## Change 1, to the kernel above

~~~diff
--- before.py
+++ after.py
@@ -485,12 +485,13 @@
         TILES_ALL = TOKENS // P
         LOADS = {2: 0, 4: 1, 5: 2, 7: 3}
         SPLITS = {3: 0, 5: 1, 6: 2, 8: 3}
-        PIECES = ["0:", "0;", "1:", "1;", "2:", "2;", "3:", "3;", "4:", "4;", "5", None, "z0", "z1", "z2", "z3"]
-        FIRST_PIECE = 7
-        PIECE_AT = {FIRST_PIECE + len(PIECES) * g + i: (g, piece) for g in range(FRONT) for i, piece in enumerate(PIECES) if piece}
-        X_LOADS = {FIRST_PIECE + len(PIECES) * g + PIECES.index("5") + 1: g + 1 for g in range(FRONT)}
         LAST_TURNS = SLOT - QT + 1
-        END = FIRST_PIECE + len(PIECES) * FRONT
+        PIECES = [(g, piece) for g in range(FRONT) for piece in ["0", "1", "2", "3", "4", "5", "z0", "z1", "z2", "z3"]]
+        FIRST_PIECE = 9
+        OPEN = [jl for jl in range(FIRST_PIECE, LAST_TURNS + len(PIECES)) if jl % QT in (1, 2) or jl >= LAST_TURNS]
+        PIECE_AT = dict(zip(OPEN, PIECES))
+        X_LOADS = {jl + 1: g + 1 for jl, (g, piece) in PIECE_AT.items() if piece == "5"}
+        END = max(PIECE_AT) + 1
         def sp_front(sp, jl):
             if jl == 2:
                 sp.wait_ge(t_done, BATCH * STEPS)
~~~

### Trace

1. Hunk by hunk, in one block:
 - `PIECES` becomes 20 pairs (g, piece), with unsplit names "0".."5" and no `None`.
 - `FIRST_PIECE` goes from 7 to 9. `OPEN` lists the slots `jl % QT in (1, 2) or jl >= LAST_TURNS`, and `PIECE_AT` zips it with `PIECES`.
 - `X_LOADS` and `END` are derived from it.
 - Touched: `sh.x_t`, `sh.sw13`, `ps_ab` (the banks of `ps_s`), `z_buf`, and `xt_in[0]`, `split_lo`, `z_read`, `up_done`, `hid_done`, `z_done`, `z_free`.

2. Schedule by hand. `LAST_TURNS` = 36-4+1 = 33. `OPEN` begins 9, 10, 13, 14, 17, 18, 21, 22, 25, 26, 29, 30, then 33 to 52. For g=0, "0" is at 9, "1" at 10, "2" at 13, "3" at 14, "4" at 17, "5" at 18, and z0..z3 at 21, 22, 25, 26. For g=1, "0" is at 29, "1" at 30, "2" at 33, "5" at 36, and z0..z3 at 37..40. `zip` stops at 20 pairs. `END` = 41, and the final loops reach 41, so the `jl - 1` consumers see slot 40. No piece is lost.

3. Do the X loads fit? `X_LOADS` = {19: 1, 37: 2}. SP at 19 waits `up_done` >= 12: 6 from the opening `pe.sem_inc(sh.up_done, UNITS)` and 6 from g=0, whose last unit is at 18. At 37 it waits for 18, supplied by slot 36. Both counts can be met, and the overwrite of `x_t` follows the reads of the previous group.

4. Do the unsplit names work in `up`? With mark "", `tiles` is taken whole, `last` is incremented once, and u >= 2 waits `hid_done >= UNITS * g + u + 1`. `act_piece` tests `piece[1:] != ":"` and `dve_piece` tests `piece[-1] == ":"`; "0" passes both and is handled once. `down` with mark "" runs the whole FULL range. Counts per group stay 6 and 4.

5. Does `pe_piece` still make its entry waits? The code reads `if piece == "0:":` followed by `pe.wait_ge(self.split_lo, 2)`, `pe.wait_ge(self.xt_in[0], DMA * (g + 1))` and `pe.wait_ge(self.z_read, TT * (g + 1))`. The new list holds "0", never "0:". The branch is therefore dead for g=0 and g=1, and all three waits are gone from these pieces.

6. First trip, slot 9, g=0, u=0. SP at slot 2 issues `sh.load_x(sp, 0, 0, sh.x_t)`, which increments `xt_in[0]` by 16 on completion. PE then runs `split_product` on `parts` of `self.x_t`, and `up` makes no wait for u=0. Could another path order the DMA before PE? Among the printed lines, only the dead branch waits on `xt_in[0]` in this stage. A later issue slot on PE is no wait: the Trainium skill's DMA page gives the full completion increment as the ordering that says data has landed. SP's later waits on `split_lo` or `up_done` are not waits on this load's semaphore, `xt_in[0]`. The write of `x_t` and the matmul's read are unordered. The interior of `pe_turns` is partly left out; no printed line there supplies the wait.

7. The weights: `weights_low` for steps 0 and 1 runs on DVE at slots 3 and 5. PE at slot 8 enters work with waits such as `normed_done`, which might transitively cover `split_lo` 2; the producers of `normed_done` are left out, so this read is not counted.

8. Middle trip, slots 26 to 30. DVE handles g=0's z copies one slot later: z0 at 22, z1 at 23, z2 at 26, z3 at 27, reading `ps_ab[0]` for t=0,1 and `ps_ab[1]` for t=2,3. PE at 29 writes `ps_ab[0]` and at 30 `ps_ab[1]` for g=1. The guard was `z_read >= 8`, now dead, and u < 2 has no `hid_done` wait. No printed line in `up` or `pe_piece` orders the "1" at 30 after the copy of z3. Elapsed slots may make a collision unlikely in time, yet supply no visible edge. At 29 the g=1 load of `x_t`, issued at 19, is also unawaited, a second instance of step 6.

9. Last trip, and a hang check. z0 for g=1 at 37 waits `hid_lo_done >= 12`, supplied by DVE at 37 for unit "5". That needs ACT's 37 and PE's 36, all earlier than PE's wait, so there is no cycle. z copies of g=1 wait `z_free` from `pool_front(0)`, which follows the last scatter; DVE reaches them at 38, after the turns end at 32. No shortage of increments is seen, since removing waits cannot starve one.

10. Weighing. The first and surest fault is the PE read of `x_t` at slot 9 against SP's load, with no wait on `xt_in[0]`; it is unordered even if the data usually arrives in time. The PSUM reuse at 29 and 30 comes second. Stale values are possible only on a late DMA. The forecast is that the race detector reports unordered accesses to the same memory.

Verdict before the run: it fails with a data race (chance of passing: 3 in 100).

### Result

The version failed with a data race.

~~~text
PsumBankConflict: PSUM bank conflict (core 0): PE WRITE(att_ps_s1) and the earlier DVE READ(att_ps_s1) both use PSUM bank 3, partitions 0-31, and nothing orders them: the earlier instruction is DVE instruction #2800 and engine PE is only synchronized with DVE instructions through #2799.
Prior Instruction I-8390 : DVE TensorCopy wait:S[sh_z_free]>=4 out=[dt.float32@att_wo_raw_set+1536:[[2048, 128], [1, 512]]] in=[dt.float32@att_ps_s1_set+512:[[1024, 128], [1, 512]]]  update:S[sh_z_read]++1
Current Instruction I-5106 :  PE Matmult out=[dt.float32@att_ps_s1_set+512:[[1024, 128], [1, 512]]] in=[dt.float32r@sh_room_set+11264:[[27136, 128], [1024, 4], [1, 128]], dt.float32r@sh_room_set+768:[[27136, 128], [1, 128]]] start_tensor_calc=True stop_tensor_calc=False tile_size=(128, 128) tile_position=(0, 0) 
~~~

· · ·

> TASK TO CARRY OUT: Every record above needs to be restated exactly.

> SOLUTION FOR THIS EXERCISE:
## Change 1, to the kernel above

~~~diff
--- before.py
+++ after.py
@@ -485,12 +485,13 @@
         TILES_ALL = TOKENS // P
         LOADS = {2: 0, 4: 1, 5: 2, 7: 3}
         SPLITS = {3: 0, 5: 1, 6: 2, 8: 3}
-        PIECES = ["0:", "0;", "1:", "1;", "2:", "2;", "3:", "3;", "4:", "4;", "5", None, "z0", "z1", "z2", "z3"]
-        FIRST_PIECE = 7
-        PIECE_AT = {FIRST_PIECE + len(PIECES) * g + i: (g, piece) for g in range(FRONT) for i, piece in enumerate(PIECES) if piece}
-        X_LOADS = {FIRST_PIECE + len(PIECES) * g + PIECES.index("5") + 1: g + 1 for g in range(FRONT)}
         LAST_TURNS = SLOT - QT + 1
-        END = FIRST_PIECE + len(PIECES) * FRONT
+        PIECES = [(g, piece) for g in range(FRONT) for piece in ["0", "1", "2", "3", "4", "5", "z0", "z1", "z2", "z3"]]
+        FIRST_PIECE = 9
+        OPEN = [jl for jl in range(FIRST_PIECE, LAST_TURNS + len(PIECES)) if jl % QT in (1, 2) or jl >= LAST_TURNS]
+        PIECE_AT = dict(zip(OPEN, PIECES))
+        X_LOADS = {jl + 1: g + 1 for jl, (g, piece) in PIECE_AT.items() if piece == "5"}
+        END = max(PIECE_AT) + 1
         def sp_front(sp, jl):
             if jl == 2:
                 sp.wait_ge(t_done, BATCH * STEPS)
~~~

### Trace

1. Hunk by hunk, in one block:
 - `PIECES` becomes 20 pairs (g, piece), with unsplit names "0".."5" and no `None`.
 - `FIRST_PIECE` goes from 7 to 9. `OPEN` lists the slots `jl % QT in (1, 2) or jl >= LAST_TURNS`, and `PIECE_AT` zips it with `PIECES`.
 - `X_LOADS` and `END` are derived from it.
 - Touched: `sh.x_t`, `sh.sw13`, `ps_ab` (the banks of `ps_s`), `z_buf`, and `xt_in[0]`, `split_lo`, `z_read`, `up_done`, `hid_done`, `z_done`, `z_free`.

2. Schedule by hand. `LAST_TURNS` = 36-4+1 = 33. `OPEN` begins 9, 10, 13, 14, 17, 18, 21, 22, 25, 26, 29, 30, then 33 to 52. For g=0, "0" is at 9, "1" at 10, "2" at 13, "3" at 14, "4" at 17, "5" at 18, and z0..z3 at 21, 22, 25, 26. For g=1, "0" is at 29, "1" at 30, "2" at 33, "5" at 36, and z0..z3 at 37..40. `zip` stops at 20 pairs. `END` = 41, and the final loops reach 41, so the `jl - 1` consumers see slot 40. No piece is lost.

3. Do the X loads fit? `X_LOADS` = {19: 1, 37: 2}. SP at 19 waits `up_done` >= 12: 6 from the opening `pe.sem_inc(sh.up_done, UNITS)` and 6 from g=0, whose last unit is at 18. At 37 it waits for 18, supplied by slot 36. Both counts can be met, and the overwrite of `x_t` follows the reads of the previous group.

4. Do the unsplit names work in `up`? With mark "", `tiles` is taken whole, `last` is incremented once, and u >= 2 waits `hid_done >= UNITS * g + u + 1`. `act_piece` tests `piece[1:] != ":"` and `dve_piece` tests `piece[-1] == ":"`; "0" passes both and is handled once. `down` with mark "" runs the whole FULL range. Counts per group stay 6 and 4.

5. Does `pe_piece` still make its entry waits? The code reads `if piece == "0:":` followed by `pe.wait_ge(self.split_lo, 2)`, `pe.wait_ge(self.xt_in[0], DMA * (g + 1))` and `pe.wait_ge(self.z_read, TT * (g + 1))`. The new list holds "0", never "0:". The branch is therefore dead for g=0 and g=1, and all three waits are gone from these pieces.

6. First trip, slot 9, g=0, u=0. SP at slot 2 issues `sh.load_x(sp, 0, 0, sh.x_t)`, which increments `xt_in[0]` by 16 on completion. PE then runs `split_product` on `parts` of `self.x_t`, and `up` makes no wait for u=0. Could another path order the DMA before PE? Among the printed lines, only the dead branch waits on `xt_in[0]` in this stage. A later issue slot on PE is no wait: the Trainium skill's DMA page gives the full completion increment as the ordering that says data has landed. SP's later waits on `split_lo` or `up_done` are not waits on this load's semaphore, `xt_in[0]`. The write of `x_t` and the matmul's read are unordered. The interior of `pe_turns` is partly left out; no printed line there supplies the wait.

7. The weights: `weights_low` for steps 0 and 1 runs on DVE at slots 3 and 5. PE at slot 8 enters work with waits such as `normed_done`, which might transitively cover `split_lo` 2; the producers of `normed_done` are left out, so this read is not counted.

8. Middle trip, slots 26 to 30. DVE handles g=0's z copies one slot later: z0 at 22, z1 at 23, z2 at 26, z3 at 27, reading `ps_ab[0]` for t=0,1 and `ps_ab[1]` for t=2,3. PE at 29 writes `ps_ab[0]` and at 30 `ps_ab[1]` for g=1. The guard was `z_read >= 8`, now dead, and u < 2 has no `hid_done` wait. No printed line in `up` or `pe_piece` orders the "1" at 30 after the copy of z3. Elapsed slots may make a collision unlikely in time, yet supply no visible edge. At 29 the g=1 load of `x_t`, issued at 19, is also unawaited, a second instance of step 6.

9. Last trip, and a hang check. z0 for g=1 at 37 waits `hid_lo_done >= 12`, supplied by DVE at 37 for unit "5". That needs ACT's 37 and PE's 36, all earlier than PE's wait, so there is no cycle. z copies of g=1 wait `z_free` from `pool_front(0)`, which follows the last scatter; DVE reaches them at 38, after the turns end at 32. No shortage of increments is seen, since removing waits cannot starve one.

10. Weighing. The first and surest fault is the PE read of `x_t` at slot 9 against SP's load, with no wait on `xt_in[0]`; it is unordered even if the data usually arrives in time. The PSUM reuse at 29 and 30 comes second. Stale values are possible only on a late DMA. The forecast is that the race detector reports unordered accesses to the same memory.

Verdict before the run: it fails with a data race (chance of passing: 3 in 100).

### Result

The version failed with a data race.

~~~text
PsumBankConflict: PSUM bank conflict (core 0): PE WRITE(att_ps_s1) and the earlier DVE READ(att_ps_s1) both use PSUM bank 3, partitions 0-31, and nothing orders them: the earlier instruction is DVE instruction #2800 and engine PE is only synchronized with DVE instructions through #2799.
Prior Instruction I-8390 : DVE TensorCopy wait:S[sh_z_free]>=4 out=[dt.float32@att_wo_raw_set+1536:[[2048, 128], [1, 512]]] in=[dt.float32@att_ps_s1_set+512:[[1024, 128], [1, 512]]]  update:S[sh_z_read]++1
Current Instruction I-5106 :  PE Matmult out=[dt.float32@att_ps_s1_set+512:[[1024, 128], [1, 512]]] in=[dt.float32r@sh_room_set+11264:[[27136, 128], [1024, 4], [1, 128]], dt.float32r@sh_room_set+768:[[27136, 128], [1, 128]]] start_tensor_calc=True stop_tensor_calc=False tile_size=(128, 128) tile_position=(0, 0) 
~~~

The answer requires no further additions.